__Requirement__.
Write out the data exactly from its first line onward, ending with the line in which "trace | 207.2 us |" appears.

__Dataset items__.
==================================================
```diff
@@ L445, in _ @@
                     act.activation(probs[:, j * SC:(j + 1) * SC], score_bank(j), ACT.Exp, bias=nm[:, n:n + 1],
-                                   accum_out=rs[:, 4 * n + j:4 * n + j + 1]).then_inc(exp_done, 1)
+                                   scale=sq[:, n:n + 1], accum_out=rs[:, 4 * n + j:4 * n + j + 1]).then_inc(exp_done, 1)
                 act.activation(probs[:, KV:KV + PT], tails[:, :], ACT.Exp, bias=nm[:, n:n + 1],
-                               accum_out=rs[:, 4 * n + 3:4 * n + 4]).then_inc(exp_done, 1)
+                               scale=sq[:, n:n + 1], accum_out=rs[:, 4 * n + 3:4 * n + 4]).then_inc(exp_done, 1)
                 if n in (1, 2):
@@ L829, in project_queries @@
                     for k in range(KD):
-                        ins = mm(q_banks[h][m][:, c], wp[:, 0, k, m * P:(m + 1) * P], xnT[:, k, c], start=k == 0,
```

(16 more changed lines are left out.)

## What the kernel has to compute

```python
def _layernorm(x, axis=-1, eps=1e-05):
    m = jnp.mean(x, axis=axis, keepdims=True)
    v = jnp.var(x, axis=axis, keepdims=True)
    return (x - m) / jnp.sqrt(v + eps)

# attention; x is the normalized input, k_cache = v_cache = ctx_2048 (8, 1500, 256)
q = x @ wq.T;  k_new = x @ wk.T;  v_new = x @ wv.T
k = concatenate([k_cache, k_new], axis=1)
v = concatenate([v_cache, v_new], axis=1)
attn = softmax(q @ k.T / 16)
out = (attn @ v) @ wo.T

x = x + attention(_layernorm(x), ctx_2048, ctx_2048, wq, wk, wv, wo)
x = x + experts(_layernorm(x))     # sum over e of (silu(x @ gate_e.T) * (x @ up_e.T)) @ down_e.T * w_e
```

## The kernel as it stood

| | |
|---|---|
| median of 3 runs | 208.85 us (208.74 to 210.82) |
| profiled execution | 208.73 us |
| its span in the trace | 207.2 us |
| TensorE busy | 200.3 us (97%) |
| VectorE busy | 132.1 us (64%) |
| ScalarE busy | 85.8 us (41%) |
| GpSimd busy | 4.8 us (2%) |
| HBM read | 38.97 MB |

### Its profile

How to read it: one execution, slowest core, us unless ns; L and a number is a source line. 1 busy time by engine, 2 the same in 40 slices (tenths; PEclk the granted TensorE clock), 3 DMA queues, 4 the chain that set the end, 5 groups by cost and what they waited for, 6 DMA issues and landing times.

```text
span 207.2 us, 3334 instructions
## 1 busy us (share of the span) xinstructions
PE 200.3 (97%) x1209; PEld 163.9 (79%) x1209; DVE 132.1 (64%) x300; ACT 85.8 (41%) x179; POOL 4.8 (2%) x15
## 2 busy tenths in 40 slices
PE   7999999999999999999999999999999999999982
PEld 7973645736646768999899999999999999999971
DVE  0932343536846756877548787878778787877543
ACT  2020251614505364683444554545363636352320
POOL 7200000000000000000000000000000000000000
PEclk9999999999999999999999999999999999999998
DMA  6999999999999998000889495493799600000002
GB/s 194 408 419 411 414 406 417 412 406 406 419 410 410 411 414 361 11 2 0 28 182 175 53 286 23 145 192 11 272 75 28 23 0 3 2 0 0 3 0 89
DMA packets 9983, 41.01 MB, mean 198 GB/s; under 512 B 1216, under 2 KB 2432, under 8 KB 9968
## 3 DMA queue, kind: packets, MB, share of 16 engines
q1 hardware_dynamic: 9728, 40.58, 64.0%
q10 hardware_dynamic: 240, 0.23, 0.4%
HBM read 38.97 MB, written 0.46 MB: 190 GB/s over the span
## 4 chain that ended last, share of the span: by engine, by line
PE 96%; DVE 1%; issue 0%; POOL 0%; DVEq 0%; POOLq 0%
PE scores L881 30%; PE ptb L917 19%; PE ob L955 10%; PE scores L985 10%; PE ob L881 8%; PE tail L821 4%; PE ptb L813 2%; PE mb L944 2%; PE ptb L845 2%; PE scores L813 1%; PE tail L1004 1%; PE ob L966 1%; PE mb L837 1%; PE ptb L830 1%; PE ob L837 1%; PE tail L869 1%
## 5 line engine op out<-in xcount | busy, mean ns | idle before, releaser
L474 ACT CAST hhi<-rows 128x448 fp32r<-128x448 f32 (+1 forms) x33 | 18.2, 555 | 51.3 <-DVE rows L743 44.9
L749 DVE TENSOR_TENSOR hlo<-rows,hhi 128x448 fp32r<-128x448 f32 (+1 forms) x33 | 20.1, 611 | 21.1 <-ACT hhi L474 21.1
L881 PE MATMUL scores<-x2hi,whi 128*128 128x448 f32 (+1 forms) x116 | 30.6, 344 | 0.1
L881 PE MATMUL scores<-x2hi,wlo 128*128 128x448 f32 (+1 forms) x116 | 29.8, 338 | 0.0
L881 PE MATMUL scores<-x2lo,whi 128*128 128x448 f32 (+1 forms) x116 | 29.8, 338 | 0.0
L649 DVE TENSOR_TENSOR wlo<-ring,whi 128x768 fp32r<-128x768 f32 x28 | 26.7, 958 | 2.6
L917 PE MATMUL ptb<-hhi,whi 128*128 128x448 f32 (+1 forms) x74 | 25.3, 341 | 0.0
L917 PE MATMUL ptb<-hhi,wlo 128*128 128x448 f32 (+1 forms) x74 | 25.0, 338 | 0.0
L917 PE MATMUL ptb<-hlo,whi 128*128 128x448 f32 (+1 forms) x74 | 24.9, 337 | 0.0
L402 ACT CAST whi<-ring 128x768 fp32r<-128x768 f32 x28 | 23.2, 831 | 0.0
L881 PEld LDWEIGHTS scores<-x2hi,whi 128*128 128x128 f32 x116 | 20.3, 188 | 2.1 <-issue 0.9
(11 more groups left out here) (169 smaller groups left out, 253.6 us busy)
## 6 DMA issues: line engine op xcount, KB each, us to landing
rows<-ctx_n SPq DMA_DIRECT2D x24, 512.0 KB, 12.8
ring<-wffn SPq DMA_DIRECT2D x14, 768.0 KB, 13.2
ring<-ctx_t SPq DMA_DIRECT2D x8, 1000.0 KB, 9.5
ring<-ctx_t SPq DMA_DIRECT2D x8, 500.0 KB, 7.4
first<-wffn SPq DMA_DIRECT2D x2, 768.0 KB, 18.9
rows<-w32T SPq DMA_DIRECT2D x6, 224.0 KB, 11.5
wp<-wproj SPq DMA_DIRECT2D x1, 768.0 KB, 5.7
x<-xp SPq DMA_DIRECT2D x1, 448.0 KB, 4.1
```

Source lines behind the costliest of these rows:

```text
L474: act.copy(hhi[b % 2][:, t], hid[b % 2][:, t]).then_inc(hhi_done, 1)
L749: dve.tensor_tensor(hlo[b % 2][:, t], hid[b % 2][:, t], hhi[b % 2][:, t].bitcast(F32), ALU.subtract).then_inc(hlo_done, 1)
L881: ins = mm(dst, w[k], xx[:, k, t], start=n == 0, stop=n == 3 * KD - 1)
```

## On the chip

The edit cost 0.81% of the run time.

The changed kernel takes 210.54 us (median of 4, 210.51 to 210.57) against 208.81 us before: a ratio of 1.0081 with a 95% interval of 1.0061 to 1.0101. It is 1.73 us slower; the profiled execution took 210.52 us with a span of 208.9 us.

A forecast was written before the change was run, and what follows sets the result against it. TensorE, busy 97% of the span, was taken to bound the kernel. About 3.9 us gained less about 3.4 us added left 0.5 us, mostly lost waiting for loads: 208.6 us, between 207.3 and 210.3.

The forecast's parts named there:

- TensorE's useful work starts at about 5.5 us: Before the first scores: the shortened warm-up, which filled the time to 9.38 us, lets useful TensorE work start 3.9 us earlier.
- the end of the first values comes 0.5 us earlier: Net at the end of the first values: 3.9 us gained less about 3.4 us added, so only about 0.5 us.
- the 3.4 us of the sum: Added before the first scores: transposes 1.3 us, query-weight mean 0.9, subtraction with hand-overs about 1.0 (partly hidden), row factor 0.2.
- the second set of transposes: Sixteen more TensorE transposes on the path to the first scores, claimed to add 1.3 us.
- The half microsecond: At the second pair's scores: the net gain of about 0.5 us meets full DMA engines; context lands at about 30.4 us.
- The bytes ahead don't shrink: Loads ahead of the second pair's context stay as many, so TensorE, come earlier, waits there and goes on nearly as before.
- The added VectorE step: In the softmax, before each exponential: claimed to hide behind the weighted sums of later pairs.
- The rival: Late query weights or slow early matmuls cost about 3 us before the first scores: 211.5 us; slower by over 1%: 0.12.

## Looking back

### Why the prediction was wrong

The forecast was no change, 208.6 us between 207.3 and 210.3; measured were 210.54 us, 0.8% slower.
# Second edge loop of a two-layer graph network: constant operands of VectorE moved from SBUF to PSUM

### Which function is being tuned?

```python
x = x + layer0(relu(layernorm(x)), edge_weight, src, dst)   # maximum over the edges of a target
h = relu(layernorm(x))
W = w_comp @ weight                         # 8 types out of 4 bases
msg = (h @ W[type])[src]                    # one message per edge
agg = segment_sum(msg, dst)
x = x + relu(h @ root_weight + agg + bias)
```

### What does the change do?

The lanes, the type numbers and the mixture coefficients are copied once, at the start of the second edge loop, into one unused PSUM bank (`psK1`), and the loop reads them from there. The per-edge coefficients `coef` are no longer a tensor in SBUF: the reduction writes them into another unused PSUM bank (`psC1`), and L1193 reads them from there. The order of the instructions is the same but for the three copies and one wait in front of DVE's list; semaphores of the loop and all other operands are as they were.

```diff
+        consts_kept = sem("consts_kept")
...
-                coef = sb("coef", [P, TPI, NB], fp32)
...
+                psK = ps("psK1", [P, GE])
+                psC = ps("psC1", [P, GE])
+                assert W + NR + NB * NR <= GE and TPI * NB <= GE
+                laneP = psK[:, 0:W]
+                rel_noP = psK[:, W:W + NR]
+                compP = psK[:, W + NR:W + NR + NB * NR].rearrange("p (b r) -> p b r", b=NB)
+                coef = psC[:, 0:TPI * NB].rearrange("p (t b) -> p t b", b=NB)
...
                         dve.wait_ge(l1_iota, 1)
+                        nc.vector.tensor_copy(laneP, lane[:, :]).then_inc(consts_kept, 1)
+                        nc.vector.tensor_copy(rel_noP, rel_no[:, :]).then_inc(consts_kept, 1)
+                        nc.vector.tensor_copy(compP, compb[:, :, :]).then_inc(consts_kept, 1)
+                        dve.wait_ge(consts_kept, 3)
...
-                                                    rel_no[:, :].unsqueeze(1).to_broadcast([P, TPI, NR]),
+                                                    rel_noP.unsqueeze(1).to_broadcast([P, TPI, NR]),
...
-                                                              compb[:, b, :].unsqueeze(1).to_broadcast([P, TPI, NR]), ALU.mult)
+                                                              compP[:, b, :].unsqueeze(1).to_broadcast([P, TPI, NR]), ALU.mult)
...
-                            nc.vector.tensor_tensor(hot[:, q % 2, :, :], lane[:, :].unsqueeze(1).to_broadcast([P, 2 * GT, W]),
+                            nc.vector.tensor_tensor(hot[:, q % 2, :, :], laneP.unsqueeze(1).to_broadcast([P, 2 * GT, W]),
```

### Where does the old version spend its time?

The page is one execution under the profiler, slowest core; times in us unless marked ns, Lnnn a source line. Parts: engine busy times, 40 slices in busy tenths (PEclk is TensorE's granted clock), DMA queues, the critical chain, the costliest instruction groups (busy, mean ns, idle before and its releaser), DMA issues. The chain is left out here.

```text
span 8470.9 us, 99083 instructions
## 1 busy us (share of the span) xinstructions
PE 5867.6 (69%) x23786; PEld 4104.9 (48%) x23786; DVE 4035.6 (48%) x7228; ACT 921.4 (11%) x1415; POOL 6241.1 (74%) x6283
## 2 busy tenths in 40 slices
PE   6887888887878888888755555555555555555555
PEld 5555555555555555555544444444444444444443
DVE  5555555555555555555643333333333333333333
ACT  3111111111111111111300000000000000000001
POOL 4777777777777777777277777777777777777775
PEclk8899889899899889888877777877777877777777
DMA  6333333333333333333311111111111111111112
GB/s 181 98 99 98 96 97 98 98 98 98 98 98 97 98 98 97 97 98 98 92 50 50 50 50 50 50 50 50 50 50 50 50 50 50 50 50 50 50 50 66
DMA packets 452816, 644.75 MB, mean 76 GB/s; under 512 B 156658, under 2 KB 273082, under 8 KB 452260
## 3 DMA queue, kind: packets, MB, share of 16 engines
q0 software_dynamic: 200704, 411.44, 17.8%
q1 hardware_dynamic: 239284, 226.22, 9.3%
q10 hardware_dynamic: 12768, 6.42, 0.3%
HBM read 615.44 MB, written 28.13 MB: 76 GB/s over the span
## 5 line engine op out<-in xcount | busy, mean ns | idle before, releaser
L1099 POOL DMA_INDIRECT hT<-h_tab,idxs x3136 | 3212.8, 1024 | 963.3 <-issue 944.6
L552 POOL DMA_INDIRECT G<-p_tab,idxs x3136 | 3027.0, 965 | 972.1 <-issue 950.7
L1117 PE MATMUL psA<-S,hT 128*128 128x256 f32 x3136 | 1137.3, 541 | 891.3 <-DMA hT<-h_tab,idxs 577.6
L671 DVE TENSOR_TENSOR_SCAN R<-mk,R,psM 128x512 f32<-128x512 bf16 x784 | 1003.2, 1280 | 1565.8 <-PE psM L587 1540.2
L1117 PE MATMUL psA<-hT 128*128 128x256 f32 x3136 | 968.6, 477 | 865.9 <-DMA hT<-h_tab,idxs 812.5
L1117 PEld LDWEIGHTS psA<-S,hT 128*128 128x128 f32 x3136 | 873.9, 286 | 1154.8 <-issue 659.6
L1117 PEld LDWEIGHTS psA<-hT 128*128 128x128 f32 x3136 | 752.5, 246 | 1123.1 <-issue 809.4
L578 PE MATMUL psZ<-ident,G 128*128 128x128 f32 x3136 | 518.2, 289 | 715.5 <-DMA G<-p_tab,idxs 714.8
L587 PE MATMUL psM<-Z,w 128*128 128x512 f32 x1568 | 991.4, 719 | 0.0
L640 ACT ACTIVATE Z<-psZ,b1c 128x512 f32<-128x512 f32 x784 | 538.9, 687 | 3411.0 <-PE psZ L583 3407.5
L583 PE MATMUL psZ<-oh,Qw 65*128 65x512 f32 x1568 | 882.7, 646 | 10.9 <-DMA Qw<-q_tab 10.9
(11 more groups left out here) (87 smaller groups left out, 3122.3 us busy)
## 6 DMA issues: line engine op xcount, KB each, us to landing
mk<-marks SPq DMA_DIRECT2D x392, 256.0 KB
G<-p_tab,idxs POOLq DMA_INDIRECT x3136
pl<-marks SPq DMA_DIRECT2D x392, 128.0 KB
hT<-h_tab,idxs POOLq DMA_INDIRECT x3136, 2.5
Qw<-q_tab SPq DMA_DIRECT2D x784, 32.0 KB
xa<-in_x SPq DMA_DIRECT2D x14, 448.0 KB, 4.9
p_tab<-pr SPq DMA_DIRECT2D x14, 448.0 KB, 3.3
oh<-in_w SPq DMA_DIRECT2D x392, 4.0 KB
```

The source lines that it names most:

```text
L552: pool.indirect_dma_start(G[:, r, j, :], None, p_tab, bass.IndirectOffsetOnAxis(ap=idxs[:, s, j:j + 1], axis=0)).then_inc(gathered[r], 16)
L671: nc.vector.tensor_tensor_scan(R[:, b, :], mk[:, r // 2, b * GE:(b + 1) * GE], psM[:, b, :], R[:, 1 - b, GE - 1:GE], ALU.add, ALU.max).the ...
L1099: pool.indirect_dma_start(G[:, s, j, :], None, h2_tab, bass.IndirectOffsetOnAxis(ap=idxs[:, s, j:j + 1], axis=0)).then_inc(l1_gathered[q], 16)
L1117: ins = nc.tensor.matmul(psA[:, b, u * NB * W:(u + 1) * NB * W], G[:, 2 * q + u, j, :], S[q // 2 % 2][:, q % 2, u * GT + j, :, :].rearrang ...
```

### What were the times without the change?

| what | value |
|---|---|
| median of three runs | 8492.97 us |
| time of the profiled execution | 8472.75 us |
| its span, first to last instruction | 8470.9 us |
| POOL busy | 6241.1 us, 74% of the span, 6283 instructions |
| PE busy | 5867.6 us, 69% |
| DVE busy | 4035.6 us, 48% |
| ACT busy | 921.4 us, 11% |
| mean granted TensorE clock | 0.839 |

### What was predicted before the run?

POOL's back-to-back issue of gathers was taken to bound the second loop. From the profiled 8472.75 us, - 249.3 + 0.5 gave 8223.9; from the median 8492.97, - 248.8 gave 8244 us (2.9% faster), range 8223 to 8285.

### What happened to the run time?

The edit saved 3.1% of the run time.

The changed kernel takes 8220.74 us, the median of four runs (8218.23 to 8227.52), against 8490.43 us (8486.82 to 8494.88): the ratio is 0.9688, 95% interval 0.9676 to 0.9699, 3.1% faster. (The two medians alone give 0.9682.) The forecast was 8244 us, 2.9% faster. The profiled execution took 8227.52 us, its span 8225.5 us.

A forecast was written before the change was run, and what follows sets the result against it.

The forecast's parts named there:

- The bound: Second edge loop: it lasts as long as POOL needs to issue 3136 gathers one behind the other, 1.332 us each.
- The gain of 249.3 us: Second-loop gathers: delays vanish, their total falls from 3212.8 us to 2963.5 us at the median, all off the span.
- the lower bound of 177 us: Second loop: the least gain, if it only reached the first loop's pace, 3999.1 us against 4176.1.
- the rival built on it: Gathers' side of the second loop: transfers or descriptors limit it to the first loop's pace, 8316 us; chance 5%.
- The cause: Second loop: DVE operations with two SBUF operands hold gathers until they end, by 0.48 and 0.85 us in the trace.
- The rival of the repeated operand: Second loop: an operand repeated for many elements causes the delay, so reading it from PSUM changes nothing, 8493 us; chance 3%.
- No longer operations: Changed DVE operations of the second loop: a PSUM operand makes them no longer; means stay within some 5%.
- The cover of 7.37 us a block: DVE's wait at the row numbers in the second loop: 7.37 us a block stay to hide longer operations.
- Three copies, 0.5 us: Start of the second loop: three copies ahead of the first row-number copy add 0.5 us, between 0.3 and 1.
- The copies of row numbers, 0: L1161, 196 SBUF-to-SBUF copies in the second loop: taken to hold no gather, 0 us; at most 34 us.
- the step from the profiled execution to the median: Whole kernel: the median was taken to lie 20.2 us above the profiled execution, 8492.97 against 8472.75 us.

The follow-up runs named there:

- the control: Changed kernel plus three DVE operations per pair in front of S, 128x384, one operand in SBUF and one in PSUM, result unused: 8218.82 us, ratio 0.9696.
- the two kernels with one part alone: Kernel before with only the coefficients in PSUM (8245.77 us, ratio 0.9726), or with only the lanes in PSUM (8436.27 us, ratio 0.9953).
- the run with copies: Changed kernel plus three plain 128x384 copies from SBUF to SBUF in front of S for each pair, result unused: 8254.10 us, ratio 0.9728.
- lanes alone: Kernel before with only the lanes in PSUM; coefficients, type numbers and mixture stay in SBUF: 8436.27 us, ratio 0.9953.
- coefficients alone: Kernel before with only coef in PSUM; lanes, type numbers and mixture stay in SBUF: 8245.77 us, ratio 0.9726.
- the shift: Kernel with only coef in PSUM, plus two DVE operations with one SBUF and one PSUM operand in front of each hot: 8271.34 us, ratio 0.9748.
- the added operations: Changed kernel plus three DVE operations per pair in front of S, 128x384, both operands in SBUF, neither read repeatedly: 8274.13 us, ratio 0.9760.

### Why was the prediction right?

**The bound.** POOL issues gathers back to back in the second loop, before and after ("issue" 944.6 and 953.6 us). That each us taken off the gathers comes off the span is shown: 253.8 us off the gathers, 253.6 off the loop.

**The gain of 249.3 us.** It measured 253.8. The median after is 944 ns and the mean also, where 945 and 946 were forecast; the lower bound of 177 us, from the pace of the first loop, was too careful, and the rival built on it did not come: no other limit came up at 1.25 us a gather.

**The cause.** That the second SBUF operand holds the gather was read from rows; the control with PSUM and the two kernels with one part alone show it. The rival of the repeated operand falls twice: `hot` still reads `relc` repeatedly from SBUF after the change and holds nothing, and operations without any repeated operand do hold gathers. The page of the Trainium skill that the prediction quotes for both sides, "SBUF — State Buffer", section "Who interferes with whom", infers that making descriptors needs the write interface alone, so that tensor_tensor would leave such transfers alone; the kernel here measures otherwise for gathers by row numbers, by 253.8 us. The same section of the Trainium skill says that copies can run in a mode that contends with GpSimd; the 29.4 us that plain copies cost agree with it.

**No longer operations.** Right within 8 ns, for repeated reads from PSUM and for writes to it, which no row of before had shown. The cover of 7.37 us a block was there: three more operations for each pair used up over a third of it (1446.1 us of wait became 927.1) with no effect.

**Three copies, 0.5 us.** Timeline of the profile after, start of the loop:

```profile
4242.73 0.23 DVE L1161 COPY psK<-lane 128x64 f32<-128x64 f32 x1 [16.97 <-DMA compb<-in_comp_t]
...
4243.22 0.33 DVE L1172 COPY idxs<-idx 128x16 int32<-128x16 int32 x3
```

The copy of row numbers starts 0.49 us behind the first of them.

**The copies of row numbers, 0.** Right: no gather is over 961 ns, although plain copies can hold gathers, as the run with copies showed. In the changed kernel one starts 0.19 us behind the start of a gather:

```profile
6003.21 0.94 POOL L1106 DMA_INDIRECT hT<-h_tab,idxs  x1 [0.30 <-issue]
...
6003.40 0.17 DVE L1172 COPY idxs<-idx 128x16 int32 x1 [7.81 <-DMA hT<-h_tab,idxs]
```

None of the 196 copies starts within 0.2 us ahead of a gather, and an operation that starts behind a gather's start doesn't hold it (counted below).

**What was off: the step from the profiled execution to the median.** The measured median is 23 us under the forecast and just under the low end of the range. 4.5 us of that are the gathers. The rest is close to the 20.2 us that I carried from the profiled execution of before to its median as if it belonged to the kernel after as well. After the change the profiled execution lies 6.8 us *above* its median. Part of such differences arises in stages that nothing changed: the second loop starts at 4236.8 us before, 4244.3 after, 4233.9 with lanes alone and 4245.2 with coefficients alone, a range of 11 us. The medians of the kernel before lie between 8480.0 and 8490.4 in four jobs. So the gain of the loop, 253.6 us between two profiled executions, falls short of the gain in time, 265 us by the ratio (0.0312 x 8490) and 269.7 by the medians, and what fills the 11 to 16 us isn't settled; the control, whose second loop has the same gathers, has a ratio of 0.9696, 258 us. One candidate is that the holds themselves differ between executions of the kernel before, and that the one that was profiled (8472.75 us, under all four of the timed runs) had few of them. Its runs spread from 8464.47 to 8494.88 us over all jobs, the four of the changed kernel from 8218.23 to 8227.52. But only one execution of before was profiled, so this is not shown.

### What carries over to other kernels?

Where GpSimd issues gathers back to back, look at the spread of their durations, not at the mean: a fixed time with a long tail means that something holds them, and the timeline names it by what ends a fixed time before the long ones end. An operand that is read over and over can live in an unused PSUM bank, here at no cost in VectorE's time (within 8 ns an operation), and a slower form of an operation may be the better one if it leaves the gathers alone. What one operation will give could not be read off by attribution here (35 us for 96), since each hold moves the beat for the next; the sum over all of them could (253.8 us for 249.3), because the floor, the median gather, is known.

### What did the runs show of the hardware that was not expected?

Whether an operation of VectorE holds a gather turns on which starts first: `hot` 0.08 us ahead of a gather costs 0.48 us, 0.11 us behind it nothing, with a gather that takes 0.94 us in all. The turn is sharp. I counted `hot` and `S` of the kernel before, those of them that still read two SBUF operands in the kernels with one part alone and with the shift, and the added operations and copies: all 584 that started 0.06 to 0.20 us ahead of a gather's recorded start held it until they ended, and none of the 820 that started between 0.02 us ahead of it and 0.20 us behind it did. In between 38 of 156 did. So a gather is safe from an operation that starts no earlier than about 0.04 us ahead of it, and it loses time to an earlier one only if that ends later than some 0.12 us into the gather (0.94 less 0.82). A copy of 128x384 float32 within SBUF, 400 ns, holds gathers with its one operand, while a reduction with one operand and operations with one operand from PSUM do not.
==================================================
__Response to the task__.
```diff
@@ L445, in _ @@
                     act.activation(probs[:, j * SC:(j + 1) * SC], score_bank(j), ACT.Exp, bias=nm[:, n:n + 1],
-                                   accum_out=rs[:, 4 * n + j:4 * n + j + 1]).then_inc(exp_done, 1)
+                                   scale=sq[:, n:n + 1], accum_out=rs[:, 4 * n + j:4 * n + j + 1]).then_inc(exp_done, 1)
                 act.activation(probs[:, KV:KV + PT], tails[:, :], ACT.Exp, bias=nm[:, n:n + 1],
-                               accum_out=rs[:, 4 * n + 3:4 * n + 4]).then_inc(exp_done, 1)
+                               scale=sq[:, n:n + 1], accum_out=rs[:, 4 * n + 3:4 * n + 4]).then_inc(exp_done, 1)
                 if n in (1, 2):
@@ L829, in project_queries @@
                     for k in range(KD):
-                        ins = mm(q_banks[h][m][:, c], wp[:, 0, k, m * P:(m + 1) * P], xnT[:, k, c], start=k == 0,
```

(16 more changed lines are left out.)

## What the kernel has to compute

```python
def _layernorm(x, axis=-1, eps=1e-05):
    m = jnp.mean(x, axis=axis, keepdims=True)
    v = jnp.var(x, axis=axis, keepdims=True)
    return (x - m) / jnp.sqrt(v + eps)

# attention; x is the normalized input, k_cache = v_cache = ctx_2048 (8, 1500, 256)
q = x @ wq.T;  k_new = x @ wk.T;  v_new = x @ wv.T
k = concatenate([k_cache, k_new], axis=1)
v = concatenate([v_cache, v_new], axis=1)
attn = softmax(q @ k.T / 16)
out = (attn @ v) @ wo.T

x = x + attention(_layernorm(x), ctx_2048, ctx_2048, wq, wk, wv, wo)
x = x + experts(_layernorm(x))     # sum over e of (silu(x @ gate_e.T) * (x @ up_e.T)) @ down_e.T * w_e
```

## The kernel as it stood

| | |
|---|---|
| median of 3 runs | 208.85 us (208.74 to 210.82) |
| profiled execution | 208.73 us |
| its span in the trace | 207.2 us |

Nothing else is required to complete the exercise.